Per la Cassazione non opera la sanatoria ex art. 182 c.p.c. per gli atti sottoscritti da praticante non ancora iscritto all'albo, essendo giuridicamente inesistenti e dunque insanabili


di Lucia Izzo - La costituzione di un altro legale in giudizio non consente di sanare la comparsa di costituzione sottoscritta da un praticante avvocato non ancora iscritto all'albo professionale degli avvocati.


Si tratta, infatti, di un atto affetto da nullità assoluta e insanabile nei confronti del quale non opera la sanatoria delle irregolarità della costituzione delle parti di cui all'art. 182, comma 2, del codice di procedura civile.
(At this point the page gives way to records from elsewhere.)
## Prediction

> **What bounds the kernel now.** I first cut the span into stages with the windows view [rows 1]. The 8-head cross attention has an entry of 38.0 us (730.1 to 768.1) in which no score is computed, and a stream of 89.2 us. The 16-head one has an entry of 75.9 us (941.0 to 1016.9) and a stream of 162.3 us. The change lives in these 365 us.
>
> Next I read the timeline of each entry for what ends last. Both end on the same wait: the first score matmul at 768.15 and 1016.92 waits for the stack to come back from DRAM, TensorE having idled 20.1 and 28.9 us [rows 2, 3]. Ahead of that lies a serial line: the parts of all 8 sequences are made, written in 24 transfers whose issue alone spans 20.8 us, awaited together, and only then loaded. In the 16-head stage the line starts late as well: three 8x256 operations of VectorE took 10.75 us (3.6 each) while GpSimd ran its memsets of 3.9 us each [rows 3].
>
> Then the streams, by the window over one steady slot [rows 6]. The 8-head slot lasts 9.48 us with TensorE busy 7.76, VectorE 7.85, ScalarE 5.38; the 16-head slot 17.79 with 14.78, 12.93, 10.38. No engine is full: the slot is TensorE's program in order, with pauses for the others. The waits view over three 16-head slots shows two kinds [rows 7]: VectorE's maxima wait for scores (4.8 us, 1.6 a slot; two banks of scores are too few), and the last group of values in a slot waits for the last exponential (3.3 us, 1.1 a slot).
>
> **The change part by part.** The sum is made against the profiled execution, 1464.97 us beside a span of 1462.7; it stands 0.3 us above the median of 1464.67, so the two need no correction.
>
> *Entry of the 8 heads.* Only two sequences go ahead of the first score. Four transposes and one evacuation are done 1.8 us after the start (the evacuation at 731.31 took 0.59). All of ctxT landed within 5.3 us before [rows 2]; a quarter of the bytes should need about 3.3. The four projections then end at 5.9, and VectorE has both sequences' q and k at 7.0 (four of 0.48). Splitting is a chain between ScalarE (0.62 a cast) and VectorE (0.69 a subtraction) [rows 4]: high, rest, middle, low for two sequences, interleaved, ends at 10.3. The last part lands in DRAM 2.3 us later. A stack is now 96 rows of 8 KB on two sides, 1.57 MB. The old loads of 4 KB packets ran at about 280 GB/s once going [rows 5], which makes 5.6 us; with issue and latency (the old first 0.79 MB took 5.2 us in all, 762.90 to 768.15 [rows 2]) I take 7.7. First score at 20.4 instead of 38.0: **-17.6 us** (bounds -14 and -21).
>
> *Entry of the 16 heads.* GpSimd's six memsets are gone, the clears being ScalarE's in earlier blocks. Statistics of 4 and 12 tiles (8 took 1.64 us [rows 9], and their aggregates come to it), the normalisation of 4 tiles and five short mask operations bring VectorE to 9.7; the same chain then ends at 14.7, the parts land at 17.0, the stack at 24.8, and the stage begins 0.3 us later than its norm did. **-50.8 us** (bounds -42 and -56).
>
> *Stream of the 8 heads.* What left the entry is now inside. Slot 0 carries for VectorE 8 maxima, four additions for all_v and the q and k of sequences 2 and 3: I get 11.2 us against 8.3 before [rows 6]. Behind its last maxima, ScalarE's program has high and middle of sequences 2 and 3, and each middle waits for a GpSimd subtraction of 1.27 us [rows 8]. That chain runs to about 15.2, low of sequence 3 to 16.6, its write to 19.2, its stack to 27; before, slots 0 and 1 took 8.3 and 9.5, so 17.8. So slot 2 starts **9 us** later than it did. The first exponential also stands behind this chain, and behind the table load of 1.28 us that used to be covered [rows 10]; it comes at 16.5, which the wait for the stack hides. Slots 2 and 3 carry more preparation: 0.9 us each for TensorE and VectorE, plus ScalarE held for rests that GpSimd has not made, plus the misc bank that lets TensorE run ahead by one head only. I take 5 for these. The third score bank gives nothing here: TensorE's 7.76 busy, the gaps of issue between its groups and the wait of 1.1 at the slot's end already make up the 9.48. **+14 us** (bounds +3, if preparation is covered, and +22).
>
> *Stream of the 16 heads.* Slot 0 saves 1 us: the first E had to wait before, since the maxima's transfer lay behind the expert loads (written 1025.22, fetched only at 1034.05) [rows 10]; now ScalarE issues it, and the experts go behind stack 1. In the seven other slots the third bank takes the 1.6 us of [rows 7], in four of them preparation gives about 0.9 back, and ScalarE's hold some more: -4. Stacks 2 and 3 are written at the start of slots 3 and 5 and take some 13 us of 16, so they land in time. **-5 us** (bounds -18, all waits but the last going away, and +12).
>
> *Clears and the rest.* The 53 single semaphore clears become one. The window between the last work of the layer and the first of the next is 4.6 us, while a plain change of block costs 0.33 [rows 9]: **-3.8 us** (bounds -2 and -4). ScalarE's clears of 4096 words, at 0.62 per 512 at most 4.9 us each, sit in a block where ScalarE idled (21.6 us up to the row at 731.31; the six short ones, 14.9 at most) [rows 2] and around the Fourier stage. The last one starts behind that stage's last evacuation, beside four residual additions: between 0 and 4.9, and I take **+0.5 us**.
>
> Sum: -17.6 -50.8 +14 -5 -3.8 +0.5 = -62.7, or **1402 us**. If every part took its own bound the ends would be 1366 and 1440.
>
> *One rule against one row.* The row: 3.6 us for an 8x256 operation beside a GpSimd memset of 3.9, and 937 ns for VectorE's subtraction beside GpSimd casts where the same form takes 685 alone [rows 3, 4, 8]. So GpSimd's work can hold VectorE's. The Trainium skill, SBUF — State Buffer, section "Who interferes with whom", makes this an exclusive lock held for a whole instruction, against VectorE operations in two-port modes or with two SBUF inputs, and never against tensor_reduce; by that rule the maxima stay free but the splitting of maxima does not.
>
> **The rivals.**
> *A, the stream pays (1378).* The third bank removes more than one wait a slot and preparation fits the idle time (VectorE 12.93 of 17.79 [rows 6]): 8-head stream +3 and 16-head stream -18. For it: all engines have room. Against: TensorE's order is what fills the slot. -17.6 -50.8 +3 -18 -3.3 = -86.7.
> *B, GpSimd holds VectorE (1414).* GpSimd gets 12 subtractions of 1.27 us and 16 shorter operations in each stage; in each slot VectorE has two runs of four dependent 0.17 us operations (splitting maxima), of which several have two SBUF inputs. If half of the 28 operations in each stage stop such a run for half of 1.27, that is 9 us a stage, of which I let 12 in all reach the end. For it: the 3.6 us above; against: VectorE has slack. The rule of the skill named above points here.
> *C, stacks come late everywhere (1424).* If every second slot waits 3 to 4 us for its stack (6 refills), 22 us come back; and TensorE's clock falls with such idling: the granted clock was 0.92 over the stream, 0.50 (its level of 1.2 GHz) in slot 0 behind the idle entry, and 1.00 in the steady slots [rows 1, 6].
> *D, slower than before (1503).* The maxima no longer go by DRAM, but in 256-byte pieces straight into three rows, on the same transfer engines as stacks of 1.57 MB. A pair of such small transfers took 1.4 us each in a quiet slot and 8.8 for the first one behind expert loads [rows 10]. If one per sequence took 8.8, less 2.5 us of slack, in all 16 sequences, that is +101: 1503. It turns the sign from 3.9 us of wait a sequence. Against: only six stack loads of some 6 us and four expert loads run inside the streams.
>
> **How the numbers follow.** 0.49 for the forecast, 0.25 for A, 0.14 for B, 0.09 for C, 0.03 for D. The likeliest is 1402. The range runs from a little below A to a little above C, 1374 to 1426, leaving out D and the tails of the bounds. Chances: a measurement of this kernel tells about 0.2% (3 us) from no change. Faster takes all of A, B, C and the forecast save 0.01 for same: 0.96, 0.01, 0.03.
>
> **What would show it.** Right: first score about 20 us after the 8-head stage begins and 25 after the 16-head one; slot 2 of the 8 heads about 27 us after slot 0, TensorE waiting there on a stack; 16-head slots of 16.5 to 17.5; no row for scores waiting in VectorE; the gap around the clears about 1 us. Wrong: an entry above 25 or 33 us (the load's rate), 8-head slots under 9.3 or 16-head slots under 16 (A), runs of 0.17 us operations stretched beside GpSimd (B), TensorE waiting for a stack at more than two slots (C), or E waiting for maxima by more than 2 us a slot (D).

Tale regolarizzazione, infatti, opera solo in favore del procuratore già costituito e non si estende all'ipotesi di difensore privo dello ius postulandi.

Lo ha chiarito la Corte di Cassazione, terza sezione civile, nell'ordinanza n. 18047/2019 (qui sotto allegata) pronunciandosi sulla sanabilità degli atti affetti da difetto di procura originaria.

Il caso

In particolare, nel caso in esame, sia l'iniziale comparsa di costituzione quanto l'atto di chiamata in causa di una ditta, erano stati sottoscritti da un praticante avvocato abilitato al patrocinio esclusivamente nelle cause di valore non superiore ad euro 25.822,24, mentre il valore del procedimento era stato dichiarato ex art. 10 c.p.c. in euro 50mila.
La Corte d'Appello, rilevato il difetto di ius postulandi ex art. 82 c.p.c., riteneva che tali atti fossero dunque inesistenti e pertanto non sanabili dalla successiva costituzione ad opera di altro avvocato.
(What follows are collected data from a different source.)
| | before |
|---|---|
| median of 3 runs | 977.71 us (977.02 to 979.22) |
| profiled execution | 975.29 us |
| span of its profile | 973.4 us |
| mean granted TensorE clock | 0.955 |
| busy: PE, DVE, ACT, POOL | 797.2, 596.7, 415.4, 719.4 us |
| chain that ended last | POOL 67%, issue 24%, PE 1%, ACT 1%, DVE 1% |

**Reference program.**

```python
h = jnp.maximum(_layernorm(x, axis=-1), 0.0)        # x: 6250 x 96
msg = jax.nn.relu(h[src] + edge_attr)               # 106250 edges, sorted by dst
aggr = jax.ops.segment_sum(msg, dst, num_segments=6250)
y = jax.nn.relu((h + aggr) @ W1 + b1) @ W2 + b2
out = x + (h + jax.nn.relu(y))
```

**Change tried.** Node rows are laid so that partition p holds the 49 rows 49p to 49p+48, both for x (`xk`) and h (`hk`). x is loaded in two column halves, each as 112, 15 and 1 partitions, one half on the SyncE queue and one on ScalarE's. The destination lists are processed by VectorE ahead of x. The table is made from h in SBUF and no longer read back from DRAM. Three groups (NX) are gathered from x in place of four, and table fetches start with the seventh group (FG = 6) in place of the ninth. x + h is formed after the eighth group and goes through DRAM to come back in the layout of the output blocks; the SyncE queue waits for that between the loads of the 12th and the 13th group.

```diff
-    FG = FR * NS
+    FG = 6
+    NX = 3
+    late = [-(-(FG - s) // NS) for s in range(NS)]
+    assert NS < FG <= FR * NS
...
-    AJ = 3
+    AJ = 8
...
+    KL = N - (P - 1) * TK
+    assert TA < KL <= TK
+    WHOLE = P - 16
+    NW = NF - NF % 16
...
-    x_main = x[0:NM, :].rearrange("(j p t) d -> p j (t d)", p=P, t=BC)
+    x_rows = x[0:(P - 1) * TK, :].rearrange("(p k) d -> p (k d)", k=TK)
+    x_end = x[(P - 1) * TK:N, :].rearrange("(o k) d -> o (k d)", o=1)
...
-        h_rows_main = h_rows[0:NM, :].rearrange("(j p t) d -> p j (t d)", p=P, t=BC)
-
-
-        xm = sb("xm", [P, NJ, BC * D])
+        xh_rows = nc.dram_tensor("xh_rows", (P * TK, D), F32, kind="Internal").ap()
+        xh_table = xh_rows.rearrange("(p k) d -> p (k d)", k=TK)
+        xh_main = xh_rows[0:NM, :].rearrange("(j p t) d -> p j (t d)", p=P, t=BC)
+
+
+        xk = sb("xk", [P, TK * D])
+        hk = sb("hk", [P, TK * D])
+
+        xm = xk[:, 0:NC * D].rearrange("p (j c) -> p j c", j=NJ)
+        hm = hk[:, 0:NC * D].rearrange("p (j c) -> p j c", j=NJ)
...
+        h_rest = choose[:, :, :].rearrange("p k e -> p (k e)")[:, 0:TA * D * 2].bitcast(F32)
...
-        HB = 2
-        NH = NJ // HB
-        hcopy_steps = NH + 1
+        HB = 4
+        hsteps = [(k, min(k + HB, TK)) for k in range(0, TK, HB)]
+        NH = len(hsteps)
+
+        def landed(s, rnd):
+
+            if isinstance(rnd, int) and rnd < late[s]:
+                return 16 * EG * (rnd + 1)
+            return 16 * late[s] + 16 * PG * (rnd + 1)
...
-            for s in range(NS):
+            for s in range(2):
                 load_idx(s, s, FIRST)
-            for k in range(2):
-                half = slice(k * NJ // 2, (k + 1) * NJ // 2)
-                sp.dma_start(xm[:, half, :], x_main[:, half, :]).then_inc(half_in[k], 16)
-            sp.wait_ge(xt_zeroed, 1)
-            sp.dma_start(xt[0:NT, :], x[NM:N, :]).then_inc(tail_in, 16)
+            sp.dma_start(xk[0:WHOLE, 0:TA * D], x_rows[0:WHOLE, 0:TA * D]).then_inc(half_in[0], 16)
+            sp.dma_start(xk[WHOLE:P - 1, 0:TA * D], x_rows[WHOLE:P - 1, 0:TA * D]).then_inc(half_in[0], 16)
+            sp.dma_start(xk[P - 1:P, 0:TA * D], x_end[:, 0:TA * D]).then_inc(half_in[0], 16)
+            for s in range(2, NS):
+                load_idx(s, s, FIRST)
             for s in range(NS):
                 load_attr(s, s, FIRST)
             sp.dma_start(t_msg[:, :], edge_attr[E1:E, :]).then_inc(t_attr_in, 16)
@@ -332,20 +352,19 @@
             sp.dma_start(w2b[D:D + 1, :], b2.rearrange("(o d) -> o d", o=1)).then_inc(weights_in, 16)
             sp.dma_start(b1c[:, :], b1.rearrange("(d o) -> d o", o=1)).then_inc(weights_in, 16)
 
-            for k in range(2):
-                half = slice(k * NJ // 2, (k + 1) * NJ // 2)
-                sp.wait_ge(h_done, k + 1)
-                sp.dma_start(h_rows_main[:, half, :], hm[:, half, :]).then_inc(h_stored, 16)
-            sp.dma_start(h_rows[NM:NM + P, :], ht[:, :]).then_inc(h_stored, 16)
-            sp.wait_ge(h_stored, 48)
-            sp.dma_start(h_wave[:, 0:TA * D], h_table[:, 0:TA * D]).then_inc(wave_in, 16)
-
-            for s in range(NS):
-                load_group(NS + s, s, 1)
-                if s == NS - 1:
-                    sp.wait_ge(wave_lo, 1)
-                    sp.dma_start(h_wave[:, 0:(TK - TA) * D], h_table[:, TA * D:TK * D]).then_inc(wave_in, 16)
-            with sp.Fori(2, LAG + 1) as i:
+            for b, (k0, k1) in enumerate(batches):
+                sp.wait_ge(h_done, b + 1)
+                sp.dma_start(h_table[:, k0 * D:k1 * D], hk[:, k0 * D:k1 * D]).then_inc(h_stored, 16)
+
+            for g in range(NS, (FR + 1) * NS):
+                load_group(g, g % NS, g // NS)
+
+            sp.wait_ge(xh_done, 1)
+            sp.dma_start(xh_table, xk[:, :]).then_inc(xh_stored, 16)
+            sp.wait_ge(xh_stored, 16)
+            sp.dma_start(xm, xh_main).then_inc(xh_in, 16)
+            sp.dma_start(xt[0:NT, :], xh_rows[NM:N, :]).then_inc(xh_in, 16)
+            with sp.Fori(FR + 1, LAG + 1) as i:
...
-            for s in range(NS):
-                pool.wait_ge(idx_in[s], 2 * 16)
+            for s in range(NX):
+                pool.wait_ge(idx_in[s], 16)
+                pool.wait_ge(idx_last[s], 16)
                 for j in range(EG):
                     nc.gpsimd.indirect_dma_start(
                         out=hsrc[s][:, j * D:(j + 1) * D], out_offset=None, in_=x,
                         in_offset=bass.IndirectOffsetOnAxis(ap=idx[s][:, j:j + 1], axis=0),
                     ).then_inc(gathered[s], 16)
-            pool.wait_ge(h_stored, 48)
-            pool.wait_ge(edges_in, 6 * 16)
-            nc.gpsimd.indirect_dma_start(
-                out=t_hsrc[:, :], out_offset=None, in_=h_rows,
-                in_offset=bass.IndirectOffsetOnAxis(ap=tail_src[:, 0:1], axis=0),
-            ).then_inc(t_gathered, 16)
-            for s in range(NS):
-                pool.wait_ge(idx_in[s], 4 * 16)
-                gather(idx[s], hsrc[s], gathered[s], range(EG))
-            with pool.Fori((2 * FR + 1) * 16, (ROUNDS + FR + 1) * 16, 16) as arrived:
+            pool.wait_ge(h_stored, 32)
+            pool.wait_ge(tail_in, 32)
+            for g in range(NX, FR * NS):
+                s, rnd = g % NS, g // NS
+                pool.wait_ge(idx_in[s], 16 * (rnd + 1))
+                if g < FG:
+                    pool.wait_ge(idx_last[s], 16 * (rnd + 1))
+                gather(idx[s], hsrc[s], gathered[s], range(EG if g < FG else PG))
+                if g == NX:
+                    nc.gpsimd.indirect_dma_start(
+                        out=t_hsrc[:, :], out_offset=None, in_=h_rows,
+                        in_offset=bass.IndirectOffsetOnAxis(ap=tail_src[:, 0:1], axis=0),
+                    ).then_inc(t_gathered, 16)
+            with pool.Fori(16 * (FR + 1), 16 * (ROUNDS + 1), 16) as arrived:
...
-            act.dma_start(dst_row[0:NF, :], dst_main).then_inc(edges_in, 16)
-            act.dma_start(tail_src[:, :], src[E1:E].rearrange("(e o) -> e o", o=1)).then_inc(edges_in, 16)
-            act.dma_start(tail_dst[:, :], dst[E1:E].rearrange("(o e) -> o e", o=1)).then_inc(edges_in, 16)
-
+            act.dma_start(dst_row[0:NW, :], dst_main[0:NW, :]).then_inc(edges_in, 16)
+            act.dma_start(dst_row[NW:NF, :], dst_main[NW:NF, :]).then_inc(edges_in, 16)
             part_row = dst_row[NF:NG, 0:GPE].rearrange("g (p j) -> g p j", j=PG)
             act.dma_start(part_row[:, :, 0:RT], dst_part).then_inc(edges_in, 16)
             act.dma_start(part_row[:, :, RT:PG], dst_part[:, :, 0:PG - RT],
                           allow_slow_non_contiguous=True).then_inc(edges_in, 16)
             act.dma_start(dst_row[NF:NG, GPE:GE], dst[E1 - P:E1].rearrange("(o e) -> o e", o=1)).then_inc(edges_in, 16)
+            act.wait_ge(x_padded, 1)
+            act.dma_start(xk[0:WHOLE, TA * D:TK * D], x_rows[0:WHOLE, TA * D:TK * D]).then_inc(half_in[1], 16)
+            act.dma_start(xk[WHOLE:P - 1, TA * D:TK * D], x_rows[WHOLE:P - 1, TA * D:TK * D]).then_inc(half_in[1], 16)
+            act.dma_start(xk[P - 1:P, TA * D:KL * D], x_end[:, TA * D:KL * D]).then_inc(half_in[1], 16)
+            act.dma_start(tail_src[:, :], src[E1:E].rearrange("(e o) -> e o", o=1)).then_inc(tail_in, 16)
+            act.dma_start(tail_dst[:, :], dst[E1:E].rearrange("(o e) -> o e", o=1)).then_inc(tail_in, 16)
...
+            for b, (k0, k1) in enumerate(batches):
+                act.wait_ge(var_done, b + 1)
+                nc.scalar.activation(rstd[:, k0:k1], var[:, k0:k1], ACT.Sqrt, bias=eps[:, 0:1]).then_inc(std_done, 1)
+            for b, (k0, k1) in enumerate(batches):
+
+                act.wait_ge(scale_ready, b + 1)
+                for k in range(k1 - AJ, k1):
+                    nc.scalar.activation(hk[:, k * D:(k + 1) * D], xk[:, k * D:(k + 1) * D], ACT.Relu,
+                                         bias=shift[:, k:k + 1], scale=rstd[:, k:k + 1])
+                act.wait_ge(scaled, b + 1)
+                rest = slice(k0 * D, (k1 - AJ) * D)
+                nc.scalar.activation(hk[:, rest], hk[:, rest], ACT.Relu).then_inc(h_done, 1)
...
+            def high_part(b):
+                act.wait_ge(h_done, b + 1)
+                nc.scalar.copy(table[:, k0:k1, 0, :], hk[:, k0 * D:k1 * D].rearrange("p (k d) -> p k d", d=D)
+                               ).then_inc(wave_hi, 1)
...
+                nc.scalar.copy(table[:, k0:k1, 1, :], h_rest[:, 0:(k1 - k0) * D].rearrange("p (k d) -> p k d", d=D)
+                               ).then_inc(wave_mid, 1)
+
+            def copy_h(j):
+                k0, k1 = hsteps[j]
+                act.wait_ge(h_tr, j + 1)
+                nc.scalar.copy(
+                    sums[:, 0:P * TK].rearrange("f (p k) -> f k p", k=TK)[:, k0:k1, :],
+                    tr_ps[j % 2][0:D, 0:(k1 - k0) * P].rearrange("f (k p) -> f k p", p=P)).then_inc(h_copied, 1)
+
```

Secondo i ricorrenti, invece, sarebbe stato possibile estendere la sanatoria ex tunc determinata dalla successiva costituzione in giudizio dell'altro avvocato anche alle ipotesi di inesistenza del negozio rappresentativo, e ciò alla luce della vecchia formulazione dell'art. 182, comma 2, c.p.c. alla luce della riforma del 2009.

Inesistente l'atto sottoscritto da praticante avvocato non iscritto all'albo

La Cassazione rammenta come la giurisprudenza di legittimità abbia più volte affermato che all'atto giudiziale da parte di un avvocato privo di ius postulandi non sia applicabile l'art. 182, 2° comma, c.p.c. (come modificato dall'art. 46, 2° comma., L. n. 69/2009) allorquando, come nel caso in esame , la regolarizzazione non avvenga in favore del soggetto o del procuratore già costituito, ma si abbia la costituzione in giudizio di soggetto diverso, iscritto all'albo, previo rilascio di mandato speciale (cfr. Cass., SS.UU.,10414/2017).
Pertanto, spiega la Corte, la sanatoria ivi prevista si applica nelle ipotesi di nullità e non anche, come nella specie, viceversa di originaria inesistenza dell'atto.
L'iscrizione all'albo professionale ha natura costitutiva ai fini dell'esercizio della libera professione forense davanti ai tribunali o alle corti di appello, con la conseguenza che l'atto sottoscritto da un praticante non ancora iscritto all'albo professionale degli avvocati è affetto da nullità assoluta ed insanabile, rilevabile anche d'ufficio in qualsiasi stato e grado del processo, riguardando la violazione di norme di ordine pubblico attinenti alla regolare costituzione del rapporto processuale, attesa la stretta attinenza alla costituzione del rapporto processuale.
In base a tali principi, dunque, correttamente la Corte di merito ha affermato che la modifica dell'art. 182 c.p.c. disposta con la L. 69/2009, che al 2° comma ha introdotto l'obbligatorietà dell'intervento del giudice nel rilievo e nella concessione di un termine per la sanatoria delle irregolarità della costituzione delle parti, non fosse applicabile al caso di specie neppure quale canone interpretativo della norma nel testo precedentemente vigente, in quanto gli atti de quibus non sono viziati da nullità ma sono da considerarsi giuridicamente inesistenti e come tali insuscettibili di sanatoria.